JURNALMALUKU-Kondisi angkutan umum Hatu, Liliboi, Allang miris ditelantarkan karena tidak memiliki terminal untuk mengangkut penumpang jurusan tiga wilayah tersebut.
Hal ini ditanggapi, tokoh Pemuda Kecamatan Leihitu Barat, Kabupaten Maluku Tengah Selly Huwae, kepada Wartawan di Ambon, Sabtu (18/2/2023).
“Ini adalah masalah fatal yang seharusnya direspon Pemerintah Provinsi Maluku dalam hal ini Dinas Perhubungan, karena merupakan bagian dari tugas dan tanggung jawab mereka untuk bagaimana memberikan kenyamanan baik kepada para driver dan penumpang yang hendak pulang pergi nantinya,”terang Huwae.
Dirinya mengatakan, sampai hari ini angkutan umum jurusan Hatu, Liliboi, Allang tidak mendapatkan kepastian dan tidak punya terminal mereka hanya menggunakan badan jalan yang sedikit tempo ditemui disekitar wayame sambil menunggu penumpang.
“Terminal Ongkoliong itu bukanlah sebuah terminal apabila dilihat sesuai Peraturan Pemerintah yang mengatur tentang terminal karena harus memiliki standar dan tipe, antaranya tipe B, A, dan C. Ongkoliong itu tanah pemerintah Kota Ambon yang sampai hari ini tidak ada MoU untuk diserahkan penggunaannya kepada Provinsi, dan kalaupun ada MOU lokasi tersebut tidak layak disebut terminal,”paparnya.
Huwae juga menambahkan, hanya ada dua trayek di sistim transportasi yakni Linier dan Tramper. Linier itu misalnya Angkot, AKDP, AKAP dan memiliki terminal itu sesuatu yang wajib, berbeda Tramper misalnya Grab, Taksi online tidak ada terminal juga tidak wajib.
“Kemudian semuanya diterbitkan izin trayek, SK tarif yang resmi di keluarkan oleh pemerintah tetapi mereka tidak punya terminal. Pertanyaannya siapa yang salah, kenapa pemerintah menerbitkan mereka punya izin trayek sementara tidak mampu menyediakan fasilitas terminal,”tanya Huwae dengan Kesal.
Jadi dalam kasus AKDP, kata Huwae, pemerintahlah yang melanggar aturan yang dibuatnya sendiri karena kewenangan pengurusan angkutan kota dalam provinsi adalah kewenangan provinsi.

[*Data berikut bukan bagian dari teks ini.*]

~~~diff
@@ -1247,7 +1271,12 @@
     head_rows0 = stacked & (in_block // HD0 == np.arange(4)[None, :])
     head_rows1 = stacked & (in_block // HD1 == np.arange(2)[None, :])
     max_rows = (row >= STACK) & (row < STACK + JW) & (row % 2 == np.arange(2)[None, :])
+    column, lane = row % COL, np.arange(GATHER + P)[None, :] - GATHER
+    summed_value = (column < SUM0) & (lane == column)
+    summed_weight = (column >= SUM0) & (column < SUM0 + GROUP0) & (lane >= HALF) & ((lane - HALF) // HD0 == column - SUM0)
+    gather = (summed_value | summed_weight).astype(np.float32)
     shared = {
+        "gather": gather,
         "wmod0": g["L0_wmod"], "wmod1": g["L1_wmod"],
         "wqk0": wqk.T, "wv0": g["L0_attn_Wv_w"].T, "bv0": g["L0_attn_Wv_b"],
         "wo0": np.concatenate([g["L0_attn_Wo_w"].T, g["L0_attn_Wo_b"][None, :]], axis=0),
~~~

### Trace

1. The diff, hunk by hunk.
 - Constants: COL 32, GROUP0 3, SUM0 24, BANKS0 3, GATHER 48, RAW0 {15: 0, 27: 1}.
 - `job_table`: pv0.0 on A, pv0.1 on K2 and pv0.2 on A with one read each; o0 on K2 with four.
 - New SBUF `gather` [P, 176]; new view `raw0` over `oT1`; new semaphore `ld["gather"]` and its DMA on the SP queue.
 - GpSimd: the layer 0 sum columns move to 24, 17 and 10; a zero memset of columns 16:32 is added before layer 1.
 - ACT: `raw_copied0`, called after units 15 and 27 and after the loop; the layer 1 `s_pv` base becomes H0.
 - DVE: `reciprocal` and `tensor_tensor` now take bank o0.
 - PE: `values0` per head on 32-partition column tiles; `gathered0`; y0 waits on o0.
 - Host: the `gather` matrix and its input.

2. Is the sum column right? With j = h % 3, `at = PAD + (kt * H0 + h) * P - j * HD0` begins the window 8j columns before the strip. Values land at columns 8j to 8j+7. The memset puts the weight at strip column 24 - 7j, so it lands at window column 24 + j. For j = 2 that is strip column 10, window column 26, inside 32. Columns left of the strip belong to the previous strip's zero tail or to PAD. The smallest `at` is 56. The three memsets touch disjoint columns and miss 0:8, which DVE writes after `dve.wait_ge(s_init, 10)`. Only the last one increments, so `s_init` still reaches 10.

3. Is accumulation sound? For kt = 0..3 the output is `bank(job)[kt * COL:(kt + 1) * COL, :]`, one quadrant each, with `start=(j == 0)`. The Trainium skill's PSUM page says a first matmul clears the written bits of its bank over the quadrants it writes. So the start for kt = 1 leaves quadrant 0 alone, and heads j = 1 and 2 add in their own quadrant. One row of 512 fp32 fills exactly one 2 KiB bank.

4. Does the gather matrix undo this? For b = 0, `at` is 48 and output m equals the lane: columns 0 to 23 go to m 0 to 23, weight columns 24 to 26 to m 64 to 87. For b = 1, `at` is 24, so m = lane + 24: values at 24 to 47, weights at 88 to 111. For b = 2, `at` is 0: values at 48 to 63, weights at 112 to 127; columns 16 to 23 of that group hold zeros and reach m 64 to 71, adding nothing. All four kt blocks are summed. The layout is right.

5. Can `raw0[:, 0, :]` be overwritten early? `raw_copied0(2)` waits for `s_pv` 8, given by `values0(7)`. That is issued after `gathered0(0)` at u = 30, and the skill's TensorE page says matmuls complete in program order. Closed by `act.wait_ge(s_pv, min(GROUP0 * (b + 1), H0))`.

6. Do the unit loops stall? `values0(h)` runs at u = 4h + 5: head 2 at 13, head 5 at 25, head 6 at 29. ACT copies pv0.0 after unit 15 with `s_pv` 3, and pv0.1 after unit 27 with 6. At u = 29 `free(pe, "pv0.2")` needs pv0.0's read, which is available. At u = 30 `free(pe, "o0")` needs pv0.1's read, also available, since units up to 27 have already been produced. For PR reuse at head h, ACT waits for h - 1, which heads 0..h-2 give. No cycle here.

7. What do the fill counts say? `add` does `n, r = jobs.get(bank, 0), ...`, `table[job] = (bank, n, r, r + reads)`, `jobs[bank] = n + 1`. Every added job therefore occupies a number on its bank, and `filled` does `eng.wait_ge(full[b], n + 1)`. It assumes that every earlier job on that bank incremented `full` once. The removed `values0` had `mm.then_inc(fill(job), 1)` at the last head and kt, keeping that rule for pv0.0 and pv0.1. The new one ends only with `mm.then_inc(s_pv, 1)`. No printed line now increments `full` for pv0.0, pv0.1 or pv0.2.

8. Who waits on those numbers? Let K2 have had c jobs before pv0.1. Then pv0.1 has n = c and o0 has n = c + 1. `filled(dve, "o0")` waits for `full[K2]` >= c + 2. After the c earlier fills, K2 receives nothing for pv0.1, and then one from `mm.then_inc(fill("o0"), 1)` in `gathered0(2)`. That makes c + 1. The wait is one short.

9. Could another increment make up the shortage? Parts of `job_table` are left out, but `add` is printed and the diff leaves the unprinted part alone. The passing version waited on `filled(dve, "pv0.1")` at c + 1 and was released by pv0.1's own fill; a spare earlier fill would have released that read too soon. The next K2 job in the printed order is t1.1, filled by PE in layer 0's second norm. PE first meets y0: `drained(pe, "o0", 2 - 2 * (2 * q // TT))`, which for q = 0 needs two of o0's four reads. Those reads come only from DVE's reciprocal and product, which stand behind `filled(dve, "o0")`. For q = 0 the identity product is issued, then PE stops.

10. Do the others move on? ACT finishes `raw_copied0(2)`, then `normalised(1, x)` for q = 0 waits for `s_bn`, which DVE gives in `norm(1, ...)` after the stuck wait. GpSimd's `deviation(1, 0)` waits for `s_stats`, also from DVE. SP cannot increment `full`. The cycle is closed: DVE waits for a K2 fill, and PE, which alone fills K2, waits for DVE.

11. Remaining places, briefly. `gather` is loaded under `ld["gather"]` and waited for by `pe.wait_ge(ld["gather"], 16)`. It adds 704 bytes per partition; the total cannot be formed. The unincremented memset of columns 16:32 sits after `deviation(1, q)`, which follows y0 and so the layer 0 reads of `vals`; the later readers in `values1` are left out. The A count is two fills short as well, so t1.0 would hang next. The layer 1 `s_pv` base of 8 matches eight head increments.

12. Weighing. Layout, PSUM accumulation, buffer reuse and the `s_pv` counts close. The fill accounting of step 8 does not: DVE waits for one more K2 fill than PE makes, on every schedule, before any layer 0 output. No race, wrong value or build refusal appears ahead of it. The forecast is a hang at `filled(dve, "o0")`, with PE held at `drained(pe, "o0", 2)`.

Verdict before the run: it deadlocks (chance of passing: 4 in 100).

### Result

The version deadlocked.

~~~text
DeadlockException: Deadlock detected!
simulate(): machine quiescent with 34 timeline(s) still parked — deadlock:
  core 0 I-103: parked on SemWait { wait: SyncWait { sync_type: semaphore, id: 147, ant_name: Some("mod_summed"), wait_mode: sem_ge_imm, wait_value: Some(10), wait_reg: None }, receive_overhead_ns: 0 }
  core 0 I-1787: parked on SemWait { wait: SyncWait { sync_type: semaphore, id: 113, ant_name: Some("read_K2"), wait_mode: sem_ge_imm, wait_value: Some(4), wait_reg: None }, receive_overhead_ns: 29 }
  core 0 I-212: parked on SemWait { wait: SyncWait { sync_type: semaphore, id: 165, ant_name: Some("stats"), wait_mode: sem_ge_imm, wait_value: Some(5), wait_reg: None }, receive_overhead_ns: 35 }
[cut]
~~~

“Pemerintah justru sengaja tidak menanggapi kondisi yang di alami para driver angkutan umum jurusan tiga wilayah ini, padahal pemerintah selalu memungut retribusi lewat kartu pengawasan, ijin trayek dan retribusi terminal,”tegasnya.
Huwae bilang, sekarang izin trayek sudah ada, armada sudah ada, SK tarif sudah ada lalu pemerintah dengan seenaknya membuat mereka terlantar tidak ada terminal?
“Jadi kalau pemerintah mengatakan tidak ada tempat pertanyaannya siapa yang salah dan siapa yang selama ini menikmati retribusi dari masyarakat lebih lucunya, dulu ketika mereka parkir di wayame itu dilarang, kemudian kembali ke tempat mereka pemerintah suruh kembali ke wayame dan beta anggap pemerintah gagal” jelas Huwae
Huwae juga dalam pernyataannya, sangat kesal dengan DPRD Provinsi Maluku dalam hal ini Komisi 3 yang lemah dalam fungsi pengawasannya.
Dirinya menandaskan, terlepas dari pada membuat perizinan trayek, pemerintah juga wajib memikirkan keberlangsungan hidup rakyatnya dalam hal ini ketersediaan penumpang untuk diangkut.(JM.ES).